■ What is needed
Answer with only the number of lines below where "xnext" appears.

Stored data
------------------------------------------------------------------------
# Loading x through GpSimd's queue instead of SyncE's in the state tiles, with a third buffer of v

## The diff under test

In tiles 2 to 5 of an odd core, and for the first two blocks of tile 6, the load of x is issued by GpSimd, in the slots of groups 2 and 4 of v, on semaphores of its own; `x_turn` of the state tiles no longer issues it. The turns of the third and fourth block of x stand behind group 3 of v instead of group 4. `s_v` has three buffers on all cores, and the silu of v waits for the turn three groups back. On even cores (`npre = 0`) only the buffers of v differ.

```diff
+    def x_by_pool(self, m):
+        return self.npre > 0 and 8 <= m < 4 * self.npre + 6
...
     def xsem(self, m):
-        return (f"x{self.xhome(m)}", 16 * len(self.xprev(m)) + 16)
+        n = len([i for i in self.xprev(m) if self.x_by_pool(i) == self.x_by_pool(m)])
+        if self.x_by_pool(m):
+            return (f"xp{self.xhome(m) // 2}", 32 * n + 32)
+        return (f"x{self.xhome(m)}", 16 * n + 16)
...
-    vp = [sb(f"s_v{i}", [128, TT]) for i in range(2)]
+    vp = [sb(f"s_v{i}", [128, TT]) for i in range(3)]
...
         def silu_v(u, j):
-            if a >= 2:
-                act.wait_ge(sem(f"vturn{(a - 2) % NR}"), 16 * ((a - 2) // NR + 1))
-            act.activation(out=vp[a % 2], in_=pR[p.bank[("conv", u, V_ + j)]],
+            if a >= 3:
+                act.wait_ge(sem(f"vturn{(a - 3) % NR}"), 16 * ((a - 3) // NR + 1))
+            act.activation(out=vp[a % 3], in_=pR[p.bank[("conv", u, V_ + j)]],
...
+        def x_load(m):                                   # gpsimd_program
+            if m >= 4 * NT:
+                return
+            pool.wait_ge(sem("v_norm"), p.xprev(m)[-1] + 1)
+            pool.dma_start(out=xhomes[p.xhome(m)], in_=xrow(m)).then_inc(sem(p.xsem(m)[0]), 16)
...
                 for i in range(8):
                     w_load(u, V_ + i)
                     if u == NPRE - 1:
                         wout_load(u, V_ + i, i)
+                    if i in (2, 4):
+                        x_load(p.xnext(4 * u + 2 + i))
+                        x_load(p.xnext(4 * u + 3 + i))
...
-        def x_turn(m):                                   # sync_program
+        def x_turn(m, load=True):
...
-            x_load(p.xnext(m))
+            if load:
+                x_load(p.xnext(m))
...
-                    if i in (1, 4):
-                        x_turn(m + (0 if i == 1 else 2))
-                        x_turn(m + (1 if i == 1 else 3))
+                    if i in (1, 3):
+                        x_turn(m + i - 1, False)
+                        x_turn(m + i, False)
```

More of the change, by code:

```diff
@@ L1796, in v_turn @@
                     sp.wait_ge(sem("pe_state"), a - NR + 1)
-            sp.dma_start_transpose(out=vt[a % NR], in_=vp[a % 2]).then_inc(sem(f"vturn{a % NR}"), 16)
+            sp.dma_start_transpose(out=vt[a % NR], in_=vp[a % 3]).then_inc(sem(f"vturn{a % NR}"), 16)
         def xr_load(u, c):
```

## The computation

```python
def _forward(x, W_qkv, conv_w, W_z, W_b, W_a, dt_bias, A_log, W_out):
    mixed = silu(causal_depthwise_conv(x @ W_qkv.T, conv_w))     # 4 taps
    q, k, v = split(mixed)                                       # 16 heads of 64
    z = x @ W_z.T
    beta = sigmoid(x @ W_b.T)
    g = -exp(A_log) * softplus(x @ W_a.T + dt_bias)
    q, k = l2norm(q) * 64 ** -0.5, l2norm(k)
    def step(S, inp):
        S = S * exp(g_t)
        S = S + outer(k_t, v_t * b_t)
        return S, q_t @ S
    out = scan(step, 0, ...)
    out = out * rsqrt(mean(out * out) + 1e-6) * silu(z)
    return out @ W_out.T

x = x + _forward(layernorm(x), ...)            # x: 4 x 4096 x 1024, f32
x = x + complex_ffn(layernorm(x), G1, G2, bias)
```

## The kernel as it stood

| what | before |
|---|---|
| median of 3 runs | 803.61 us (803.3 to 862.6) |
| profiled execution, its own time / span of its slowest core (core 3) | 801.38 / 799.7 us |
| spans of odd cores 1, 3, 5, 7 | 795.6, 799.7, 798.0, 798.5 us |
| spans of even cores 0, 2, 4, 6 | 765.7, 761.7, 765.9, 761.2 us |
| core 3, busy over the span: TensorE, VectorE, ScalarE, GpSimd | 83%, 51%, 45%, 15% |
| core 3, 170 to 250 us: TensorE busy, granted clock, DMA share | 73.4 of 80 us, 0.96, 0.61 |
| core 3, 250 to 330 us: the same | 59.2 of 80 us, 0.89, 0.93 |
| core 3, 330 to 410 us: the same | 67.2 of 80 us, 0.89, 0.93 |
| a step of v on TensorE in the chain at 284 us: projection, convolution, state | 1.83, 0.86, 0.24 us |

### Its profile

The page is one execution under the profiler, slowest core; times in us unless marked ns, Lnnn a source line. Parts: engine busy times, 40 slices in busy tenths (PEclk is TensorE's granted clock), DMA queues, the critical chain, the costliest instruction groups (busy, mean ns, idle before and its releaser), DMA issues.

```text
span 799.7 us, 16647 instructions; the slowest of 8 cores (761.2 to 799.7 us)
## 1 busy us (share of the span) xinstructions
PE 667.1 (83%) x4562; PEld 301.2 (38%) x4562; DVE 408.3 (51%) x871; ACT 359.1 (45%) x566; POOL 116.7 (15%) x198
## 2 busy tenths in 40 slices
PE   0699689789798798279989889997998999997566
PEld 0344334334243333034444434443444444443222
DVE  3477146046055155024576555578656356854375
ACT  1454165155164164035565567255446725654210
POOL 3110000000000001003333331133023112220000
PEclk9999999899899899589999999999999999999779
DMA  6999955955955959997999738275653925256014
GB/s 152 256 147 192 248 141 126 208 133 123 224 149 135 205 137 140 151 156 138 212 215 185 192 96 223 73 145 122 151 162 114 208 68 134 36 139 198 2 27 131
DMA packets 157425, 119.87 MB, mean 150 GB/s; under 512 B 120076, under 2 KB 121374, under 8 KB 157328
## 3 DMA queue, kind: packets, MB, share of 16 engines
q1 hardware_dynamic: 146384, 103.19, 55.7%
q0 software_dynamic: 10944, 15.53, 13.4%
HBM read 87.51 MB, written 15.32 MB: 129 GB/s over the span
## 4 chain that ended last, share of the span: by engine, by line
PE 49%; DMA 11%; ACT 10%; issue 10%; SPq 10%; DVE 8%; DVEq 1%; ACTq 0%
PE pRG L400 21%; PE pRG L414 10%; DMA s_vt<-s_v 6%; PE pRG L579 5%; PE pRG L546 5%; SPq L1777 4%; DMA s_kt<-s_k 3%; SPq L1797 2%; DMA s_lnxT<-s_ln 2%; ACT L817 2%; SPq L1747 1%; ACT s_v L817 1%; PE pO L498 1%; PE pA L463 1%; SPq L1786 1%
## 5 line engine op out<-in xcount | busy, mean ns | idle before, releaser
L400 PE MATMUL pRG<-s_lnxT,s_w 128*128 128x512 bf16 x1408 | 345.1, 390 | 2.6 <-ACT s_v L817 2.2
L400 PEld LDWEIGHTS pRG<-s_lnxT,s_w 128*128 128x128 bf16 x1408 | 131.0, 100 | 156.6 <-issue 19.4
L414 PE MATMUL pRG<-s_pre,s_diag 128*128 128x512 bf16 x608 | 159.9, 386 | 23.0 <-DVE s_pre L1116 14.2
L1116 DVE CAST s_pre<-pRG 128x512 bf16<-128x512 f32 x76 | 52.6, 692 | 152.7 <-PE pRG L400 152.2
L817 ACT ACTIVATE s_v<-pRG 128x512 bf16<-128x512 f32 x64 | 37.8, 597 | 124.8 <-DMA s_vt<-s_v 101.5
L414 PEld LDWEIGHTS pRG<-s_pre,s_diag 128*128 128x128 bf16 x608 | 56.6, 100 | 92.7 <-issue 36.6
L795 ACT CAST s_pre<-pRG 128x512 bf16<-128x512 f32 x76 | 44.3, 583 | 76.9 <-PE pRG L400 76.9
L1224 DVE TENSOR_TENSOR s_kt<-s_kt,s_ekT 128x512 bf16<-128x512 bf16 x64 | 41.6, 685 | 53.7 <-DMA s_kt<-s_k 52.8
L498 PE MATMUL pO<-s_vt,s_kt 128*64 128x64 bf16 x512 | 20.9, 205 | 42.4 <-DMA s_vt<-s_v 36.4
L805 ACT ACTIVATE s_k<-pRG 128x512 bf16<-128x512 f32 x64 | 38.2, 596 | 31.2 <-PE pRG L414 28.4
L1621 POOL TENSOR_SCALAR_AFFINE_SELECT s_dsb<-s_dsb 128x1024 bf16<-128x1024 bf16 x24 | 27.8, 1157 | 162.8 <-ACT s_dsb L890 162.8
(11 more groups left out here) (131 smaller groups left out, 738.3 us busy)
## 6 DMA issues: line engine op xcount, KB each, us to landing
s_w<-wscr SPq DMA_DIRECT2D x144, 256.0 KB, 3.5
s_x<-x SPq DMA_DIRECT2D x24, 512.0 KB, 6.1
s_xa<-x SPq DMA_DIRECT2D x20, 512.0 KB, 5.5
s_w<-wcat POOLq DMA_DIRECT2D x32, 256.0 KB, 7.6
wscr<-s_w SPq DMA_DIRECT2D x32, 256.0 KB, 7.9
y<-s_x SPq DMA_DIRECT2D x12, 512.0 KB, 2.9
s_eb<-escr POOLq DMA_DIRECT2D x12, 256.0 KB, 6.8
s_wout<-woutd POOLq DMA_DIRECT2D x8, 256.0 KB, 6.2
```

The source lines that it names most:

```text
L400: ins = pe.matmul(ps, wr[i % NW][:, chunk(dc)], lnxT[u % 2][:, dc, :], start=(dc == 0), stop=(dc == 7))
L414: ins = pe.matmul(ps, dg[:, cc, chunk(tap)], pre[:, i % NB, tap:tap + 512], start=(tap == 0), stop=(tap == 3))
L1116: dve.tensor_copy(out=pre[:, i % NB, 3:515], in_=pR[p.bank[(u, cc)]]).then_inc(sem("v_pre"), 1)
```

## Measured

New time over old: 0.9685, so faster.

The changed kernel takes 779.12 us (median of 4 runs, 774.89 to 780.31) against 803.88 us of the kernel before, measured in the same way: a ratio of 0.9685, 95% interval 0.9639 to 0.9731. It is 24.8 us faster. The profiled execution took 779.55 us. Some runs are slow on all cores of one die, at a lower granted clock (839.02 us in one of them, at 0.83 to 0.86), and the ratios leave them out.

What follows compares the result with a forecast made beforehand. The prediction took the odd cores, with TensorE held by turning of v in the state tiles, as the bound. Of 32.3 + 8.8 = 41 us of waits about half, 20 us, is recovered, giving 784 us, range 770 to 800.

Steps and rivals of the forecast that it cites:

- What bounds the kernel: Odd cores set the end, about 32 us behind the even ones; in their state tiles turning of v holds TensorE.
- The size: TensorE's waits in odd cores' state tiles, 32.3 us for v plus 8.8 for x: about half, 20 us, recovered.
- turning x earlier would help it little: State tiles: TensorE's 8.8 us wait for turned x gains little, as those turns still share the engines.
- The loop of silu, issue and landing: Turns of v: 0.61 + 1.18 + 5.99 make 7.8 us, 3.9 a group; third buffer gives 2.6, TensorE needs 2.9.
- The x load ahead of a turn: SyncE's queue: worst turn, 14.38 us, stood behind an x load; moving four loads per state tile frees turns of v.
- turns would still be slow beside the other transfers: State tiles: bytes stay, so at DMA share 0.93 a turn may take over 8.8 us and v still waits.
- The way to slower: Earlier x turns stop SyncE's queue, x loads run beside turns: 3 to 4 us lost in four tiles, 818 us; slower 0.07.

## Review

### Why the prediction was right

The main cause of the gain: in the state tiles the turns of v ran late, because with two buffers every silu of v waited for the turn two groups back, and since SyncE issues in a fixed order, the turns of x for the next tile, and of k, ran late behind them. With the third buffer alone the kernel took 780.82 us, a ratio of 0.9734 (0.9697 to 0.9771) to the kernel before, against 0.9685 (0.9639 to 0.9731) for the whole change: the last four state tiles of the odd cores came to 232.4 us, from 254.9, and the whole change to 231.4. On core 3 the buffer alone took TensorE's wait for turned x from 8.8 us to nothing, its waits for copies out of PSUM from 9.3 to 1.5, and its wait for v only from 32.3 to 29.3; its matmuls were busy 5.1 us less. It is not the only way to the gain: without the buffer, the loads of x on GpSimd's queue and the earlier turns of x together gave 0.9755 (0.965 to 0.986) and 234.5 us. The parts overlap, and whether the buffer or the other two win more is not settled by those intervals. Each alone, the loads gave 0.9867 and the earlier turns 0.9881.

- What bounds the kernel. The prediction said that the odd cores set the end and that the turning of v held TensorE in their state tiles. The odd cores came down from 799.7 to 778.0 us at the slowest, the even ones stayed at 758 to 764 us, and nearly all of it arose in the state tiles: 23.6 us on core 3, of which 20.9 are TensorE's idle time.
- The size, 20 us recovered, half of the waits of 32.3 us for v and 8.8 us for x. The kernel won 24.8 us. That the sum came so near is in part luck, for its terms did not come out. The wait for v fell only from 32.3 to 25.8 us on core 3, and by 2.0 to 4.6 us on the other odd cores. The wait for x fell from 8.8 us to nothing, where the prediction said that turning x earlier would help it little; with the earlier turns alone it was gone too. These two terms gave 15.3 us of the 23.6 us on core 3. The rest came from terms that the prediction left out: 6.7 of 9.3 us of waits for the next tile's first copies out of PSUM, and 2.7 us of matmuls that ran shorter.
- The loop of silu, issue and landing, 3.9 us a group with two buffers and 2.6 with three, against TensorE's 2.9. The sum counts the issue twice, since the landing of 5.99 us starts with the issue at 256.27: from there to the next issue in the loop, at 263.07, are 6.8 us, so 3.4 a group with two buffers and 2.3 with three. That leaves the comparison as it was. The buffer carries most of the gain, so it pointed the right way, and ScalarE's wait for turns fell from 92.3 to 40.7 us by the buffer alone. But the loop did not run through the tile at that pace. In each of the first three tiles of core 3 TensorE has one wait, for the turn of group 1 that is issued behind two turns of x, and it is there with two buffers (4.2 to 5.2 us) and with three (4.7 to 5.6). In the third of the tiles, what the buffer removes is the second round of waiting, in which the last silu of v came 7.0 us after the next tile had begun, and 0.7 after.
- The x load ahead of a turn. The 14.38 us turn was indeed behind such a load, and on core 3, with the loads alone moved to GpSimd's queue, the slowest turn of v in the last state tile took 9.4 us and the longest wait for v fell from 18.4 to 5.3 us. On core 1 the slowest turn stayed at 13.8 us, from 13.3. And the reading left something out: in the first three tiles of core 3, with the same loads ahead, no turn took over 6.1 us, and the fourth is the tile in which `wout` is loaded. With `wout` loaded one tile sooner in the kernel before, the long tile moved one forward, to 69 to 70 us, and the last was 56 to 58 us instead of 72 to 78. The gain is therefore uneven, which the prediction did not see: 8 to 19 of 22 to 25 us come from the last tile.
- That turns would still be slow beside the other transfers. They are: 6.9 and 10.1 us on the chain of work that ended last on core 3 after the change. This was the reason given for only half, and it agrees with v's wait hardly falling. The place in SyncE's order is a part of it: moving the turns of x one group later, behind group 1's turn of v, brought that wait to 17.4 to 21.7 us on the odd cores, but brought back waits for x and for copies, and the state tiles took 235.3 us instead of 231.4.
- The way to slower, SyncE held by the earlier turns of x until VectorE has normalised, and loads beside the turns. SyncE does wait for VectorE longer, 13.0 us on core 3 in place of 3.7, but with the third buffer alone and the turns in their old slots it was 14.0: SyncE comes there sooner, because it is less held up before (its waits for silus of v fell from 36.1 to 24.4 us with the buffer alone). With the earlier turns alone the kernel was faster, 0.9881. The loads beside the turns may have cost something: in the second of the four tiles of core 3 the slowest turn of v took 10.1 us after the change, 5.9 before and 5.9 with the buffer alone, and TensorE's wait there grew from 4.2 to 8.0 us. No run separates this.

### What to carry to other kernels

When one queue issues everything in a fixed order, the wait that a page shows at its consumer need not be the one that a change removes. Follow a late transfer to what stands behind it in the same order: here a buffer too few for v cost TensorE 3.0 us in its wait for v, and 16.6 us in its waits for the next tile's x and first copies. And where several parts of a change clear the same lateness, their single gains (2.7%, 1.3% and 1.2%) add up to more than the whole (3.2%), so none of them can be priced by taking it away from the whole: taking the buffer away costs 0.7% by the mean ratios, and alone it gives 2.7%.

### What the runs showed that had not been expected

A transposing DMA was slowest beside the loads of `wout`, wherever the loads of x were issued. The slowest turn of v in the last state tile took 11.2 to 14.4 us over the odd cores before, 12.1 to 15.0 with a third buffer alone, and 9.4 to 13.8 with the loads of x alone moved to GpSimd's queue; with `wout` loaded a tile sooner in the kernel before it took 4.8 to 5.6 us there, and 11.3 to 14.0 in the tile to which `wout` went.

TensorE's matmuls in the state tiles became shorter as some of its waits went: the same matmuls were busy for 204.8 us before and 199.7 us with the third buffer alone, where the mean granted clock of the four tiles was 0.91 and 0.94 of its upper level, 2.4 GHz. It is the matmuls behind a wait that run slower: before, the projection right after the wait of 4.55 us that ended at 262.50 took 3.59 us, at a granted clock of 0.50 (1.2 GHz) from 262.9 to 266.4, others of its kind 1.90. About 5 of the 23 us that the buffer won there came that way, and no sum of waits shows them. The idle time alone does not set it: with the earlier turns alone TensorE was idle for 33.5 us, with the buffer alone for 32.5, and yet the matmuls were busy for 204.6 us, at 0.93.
------------------------------------------------------------------------
■ Written response
4